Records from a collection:
•••
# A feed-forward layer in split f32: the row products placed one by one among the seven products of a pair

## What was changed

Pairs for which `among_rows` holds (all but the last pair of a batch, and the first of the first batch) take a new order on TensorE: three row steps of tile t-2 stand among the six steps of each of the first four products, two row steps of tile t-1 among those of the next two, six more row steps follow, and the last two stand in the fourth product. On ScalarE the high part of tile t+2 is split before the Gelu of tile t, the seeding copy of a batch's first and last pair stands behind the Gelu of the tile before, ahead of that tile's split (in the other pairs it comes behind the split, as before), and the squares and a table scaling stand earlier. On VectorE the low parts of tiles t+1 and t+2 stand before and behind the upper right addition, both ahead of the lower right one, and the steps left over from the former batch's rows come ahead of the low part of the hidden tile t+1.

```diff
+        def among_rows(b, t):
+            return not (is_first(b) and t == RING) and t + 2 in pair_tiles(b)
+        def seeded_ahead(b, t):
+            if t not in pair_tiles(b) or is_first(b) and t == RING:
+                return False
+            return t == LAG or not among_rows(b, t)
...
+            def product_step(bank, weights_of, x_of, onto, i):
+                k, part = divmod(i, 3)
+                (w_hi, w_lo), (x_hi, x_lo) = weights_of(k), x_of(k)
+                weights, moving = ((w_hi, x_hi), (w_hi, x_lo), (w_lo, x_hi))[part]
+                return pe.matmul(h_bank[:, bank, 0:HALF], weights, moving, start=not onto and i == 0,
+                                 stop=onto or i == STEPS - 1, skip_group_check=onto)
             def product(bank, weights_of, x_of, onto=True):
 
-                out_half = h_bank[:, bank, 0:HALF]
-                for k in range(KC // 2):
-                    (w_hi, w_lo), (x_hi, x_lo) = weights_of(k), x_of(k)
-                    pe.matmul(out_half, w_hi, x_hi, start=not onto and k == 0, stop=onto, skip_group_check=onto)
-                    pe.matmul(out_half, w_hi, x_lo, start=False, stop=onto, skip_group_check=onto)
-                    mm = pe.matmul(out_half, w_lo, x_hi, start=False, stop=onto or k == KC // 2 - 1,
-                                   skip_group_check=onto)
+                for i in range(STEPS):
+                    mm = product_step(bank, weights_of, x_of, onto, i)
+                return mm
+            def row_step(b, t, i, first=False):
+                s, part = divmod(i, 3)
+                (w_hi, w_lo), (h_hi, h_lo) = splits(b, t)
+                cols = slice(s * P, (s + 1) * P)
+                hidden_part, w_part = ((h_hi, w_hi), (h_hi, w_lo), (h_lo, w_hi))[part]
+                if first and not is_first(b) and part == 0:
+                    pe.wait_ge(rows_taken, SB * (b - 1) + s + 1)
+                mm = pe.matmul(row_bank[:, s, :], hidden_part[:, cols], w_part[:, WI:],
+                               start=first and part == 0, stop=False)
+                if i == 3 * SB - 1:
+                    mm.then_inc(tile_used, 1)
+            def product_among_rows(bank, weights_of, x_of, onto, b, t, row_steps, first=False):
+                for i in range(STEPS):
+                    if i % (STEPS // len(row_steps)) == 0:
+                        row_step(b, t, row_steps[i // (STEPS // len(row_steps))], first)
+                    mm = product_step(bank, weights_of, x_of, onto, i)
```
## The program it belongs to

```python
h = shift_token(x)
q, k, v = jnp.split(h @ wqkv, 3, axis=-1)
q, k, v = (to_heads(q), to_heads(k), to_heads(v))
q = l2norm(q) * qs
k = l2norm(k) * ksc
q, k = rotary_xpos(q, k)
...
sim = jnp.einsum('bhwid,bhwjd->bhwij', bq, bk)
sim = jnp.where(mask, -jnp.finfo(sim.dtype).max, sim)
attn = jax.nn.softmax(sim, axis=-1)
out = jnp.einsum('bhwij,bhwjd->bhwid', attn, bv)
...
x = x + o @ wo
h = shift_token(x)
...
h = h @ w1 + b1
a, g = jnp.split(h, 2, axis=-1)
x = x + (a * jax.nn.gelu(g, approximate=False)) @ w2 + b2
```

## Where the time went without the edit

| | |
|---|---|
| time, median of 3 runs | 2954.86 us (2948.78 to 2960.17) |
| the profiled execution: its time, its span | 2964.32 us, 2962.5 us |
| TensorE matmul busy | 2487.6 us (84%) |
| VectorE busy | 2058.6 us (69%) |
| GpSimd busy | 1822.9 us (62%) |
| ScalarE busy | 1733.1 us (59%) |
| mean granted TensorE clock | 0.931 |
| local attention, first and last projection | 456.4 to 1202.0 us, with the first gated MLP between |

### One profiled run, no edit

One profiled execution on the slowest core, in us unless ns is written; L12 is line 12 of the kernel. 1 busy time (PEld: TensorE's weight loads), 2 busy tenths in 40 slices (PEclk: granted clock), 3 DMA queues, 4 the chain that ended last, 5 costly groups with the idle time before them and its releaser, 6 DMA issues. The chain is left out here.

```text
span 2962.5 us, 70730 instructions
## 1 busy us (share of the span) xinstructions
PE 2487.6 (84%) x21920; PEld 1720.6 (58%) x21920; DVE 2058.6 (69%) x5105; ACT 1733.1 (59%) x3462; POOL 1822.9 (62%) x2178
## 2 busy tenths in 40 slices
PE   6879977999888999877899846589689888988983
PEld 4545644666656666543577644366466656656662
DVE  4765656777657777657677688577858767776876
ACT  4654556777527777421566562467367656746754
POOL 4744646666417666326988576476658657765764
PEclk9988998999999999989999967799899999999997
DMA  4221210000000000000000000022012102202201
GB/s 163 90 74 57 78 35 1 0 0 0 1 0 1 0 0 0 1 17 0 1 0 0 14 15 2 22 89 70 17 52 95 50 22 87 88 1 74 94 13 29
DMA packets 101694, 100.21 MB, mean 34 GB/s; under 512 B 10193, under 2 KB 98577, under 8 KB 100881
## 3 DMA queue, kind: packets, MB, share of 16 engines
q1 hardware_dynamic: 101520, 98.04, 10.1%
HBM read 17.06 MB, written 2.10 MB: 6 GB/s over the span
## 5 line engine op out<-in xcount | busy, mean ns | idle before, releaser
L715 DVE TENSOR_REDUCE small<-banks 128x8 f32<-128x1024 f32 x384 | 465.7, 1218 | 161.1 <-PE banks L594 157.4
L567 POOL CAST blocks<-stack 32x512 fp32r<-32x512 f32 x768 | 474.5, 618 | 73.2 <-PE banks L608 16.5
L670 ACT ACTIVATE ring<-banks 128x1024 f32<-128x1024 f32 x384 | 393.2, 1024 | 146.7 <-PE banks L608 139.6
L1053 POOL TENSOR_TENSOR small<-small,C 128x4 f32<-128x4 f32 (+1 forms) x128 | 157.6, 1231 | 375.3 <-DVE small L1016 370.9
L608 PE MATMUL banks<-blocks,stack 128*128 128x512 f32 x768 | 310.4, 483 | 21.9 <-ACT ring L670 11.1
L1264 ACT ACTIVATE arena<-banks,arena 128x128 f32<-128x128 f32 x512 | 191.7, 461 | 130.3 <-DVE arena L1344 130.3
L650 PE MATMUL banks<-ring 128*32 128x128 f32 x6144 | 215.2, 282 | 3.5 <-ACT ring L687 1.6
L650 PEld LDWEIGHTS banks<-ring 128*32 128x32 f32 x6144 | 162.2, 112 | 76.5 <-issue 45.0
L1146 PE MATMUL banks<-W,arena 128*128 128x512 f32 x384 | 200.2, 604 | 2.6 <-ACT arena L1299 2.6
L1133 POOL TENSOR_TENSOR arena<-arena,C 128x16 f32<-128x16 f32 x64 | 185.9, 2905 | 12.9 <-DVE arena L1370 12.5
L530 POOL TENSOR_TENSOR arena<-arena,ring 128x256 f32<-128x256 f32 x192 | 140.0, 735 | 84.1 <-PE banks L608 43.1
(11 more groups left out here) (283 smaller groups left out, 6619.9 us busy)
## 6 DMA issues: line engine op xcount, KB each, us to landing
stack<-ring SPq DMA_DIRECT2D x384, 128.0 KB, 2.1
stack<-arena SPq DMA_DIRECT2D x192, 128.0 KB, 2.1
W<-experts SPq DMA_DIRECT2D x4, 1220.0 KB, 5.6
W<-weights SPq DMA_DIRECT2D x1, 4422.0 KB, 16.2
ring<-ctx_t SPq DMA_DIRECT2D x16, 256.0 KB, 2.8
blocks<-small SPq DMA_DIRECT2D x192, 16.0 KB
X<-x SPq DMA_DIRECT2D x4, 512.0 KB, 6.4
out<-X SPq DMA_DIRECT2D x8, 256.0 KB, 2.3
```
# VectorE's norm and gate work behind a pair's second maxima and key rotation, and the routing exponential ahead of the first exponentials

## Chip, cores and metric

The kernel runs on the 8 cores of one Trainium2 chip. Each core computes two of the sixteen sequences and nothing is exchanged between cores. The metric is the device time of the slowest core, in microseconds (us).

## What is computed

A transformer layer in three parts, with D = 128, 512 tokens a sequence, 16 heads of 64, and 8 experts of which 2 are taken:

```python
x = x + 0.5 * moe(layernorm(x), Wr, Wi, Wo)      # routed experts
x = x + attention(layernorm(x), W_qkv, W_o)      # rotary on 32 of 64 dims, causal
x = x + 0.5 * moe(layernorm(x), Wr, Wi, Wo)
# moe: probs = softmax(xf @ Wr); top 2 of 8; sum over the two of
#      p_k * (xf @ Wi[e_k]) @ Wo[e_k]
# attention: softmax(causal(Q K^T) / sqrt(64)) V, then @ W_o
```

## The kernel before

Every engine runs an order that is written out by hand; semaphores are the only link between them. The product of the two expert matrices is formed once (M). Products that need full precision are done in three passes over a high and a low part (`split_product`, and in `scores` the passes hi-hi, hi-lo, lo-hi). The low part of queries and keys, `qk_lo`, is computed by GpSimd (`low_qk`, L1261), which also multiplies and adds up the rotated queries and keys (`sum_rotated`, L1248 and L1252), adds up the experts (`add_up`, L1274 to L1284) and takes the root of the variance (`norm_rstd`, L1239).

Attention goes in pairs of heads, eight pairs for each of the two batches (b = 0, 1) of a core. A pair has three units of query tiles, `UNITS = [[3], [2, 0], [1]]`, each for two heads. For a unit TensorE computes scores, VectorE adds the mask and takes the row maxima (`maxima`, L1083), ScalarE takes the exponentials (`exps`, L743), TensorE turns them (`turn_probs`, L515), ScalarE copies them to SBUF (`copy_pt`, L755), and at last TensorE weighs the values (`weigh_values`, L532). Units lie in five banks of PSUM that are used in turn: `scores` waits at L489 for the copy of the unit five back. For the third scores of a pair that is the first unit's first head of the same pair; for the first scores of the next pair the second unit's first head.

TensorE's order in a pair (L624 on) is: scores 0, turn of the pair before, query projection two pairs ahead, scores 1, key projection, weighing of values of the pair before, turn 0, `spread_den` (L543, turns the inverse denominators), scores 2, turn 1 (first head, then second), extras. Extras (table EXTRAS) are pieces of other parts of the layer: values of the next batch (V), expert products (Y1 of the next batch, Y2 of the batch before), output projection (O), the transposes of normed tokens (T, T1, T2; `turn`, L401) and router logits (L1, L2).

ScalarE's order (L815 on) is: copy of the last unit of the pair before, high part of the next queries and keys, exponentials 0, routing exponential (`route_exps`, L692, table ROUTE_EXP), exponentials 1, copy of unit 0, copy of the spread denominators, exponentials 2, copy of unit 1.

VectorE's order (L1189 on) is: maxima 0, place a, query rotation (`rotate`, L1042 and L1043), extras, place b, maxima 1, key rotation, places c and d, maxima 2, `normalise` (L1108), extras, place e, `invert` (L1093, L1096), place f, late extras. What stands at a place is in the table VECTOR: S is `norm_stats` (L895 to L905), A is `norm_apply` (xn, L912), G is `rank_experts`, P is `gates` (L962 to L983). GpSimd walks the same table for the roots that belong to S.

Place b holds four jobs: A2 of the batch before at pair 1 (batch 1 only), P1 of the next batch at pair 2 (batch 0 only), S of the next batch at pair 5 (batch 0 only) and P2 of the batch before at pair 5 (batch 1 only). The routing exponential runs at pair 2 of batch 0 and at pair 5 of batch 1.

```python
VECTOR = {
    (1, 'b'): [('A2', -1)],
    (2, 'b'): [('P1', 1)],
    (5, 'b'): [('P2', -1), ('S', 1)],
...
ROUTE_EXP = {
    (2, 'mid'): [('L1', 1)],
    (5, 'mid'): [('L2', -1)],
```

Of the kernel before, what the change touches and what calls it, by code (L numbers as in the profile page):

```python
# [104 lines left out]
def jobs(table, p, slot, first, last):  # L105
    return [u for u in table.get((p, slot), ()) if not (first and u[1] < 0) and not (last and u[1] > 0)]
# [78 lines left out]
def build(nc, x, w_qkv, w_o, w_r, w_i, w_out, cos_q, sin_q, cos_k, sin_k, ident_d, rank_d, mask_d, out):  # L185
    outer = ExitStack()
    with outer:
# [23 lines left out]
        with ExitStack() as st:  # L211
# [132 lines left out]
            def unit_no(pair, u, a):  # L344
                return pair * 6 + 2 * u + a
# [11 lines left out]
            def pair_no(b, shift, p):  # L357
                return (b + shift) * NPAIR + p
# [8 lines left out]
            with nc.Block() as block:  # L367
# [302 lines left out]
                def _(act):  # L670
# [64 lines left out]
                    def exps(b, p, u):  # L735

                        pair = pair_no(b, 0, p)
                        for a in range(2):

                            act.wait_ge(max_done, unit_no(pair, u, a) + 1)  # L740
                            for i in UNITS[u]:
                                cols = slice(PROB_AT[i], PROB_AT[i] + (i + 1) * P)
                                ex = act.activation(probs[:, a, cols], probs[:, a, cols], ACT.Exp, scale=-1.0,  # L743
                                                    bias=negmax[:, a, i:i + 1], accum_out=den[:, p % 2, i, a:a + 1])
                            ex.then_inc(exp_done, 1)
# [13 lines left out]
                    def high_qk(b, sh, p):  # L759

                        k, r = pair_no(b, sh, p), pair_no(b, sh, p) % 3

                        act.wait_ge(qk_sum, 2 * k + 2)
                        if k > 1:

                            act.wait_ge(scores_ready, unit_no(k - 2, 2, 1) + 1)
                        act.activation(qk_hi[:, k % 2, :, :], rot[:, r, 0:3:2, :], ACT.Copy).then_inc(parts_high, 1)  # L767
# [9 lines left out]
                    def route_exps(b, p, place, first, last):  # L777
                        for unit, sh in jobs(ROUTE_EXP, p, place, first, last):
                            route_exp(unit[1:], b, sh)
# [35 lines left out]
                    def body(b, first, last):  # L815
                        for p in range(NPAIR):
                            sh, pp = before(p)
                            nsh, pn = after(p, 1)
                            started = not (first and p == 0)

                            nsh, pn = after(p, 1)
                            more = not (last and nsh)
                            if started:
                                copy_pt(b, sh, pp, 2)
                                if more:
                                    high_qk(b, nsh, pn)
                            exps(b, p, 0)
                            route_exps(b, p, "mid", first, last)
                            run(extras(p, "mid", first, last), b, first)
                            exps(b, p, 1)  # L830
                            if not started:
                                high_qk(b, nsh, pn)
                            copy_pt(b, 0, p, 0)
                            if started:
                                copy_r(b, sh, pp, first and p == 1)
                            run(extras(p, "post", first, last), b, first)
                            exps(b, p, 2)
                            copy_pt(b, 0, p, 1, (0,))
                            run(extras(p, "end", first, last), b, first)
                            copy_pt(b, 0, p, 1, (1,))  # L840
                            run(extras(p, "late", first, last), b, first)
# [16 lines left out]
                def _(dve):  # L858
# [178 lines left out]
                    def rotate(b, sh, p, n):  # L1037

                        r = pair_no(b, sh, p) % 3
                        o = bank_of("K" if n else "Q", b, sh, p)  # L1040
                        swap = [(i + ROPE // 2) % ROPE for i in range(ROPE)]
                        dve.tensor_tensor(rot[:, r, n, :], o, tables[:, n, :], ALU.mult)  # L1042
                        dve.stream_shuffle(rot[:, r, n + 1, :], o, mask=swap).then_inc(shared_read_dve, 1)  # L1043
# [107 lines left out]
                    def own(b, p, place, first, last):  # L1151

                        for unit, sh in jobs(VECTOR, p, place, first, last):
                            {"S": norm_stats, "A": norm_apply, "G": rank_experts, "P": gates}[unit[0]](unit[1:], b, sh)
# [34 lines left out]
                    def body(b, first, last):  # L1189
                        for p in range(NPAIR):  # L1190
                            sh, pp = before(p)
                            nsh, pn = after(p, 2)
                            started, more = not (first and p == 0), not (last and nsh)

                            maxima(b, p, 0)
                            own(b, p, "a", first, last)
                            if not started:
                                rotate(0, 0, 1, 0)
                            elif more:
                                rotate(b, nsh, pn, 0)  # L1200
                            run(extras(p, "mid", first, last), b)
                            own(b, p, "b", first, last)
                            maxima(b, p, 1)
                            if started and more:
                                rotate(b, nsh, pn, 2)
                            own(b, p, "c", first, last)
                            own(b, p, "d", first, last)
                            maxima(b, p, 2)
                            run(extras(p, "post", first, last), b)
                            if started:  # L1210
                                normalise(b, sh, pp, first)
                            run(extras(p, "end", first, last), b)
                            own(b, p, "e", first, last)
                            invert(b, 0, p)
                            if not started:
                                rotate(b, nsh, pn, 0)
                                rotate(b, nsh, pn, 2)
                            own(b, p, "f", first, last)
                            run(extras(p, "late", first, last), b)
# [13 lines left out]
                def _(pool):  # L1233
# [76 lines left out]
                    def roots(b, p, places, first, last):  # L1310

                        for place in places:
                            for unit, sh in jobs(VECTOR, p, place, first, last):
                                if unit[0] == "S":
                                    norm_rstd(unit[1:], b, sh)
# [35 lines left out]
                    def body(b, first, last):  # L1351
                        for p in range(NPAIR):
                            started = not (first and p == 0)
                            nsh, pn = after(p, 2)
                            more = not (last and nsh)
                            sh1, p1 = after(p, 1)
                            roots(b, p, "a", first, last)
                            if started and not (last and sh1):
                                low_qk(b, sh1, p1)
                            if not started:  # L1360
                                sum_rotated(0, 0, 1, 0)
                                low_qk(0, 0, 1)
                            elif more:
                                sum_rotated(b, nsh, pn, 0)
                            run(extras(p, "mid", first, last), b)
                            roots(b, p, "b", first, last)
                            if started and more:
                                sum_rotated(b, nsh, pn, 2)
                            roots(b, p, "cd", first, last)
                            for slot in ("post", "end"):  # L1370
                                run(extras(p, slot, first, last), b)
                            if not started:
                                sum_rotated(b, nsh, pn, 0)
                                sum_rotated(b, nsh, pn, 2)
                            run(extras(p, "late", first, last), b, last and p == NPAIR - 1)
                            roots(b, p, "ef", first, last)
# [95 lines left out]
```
•••
Work task →
Using the data above, return each line that includes the word "busy".

Answer space →
| TensorE matmul busy | 2487.6 us (84%) |
| VectorE busy | 2058.6 us (69%) |
| GpSimd busy | 1822.9 us (62%) |
| ScalarE busy | 1733.1 us (59%) |
One profiled execution on the slowest core, in us unless ns is written; L12 is line 12 of the kernel. 1 busy time (PEld: TensorE's weight loads), 2 busy tenths in 40 slices (PEclk: granted clock), 3 DMA queues, 4 the chain that ended last, 5 costly groups with the idle time before them and its releaser, 6 DMA issues. The chain is left out here.
## 1 busy us (share of the span) xinstructions
## 2 busy tenths in 40 slices
## 5 line engine op out<-in xcount | busy, mean ns | idle before, releaser
(11 more groups left out here) (283 smaller groups left out, 6619.9 us busy)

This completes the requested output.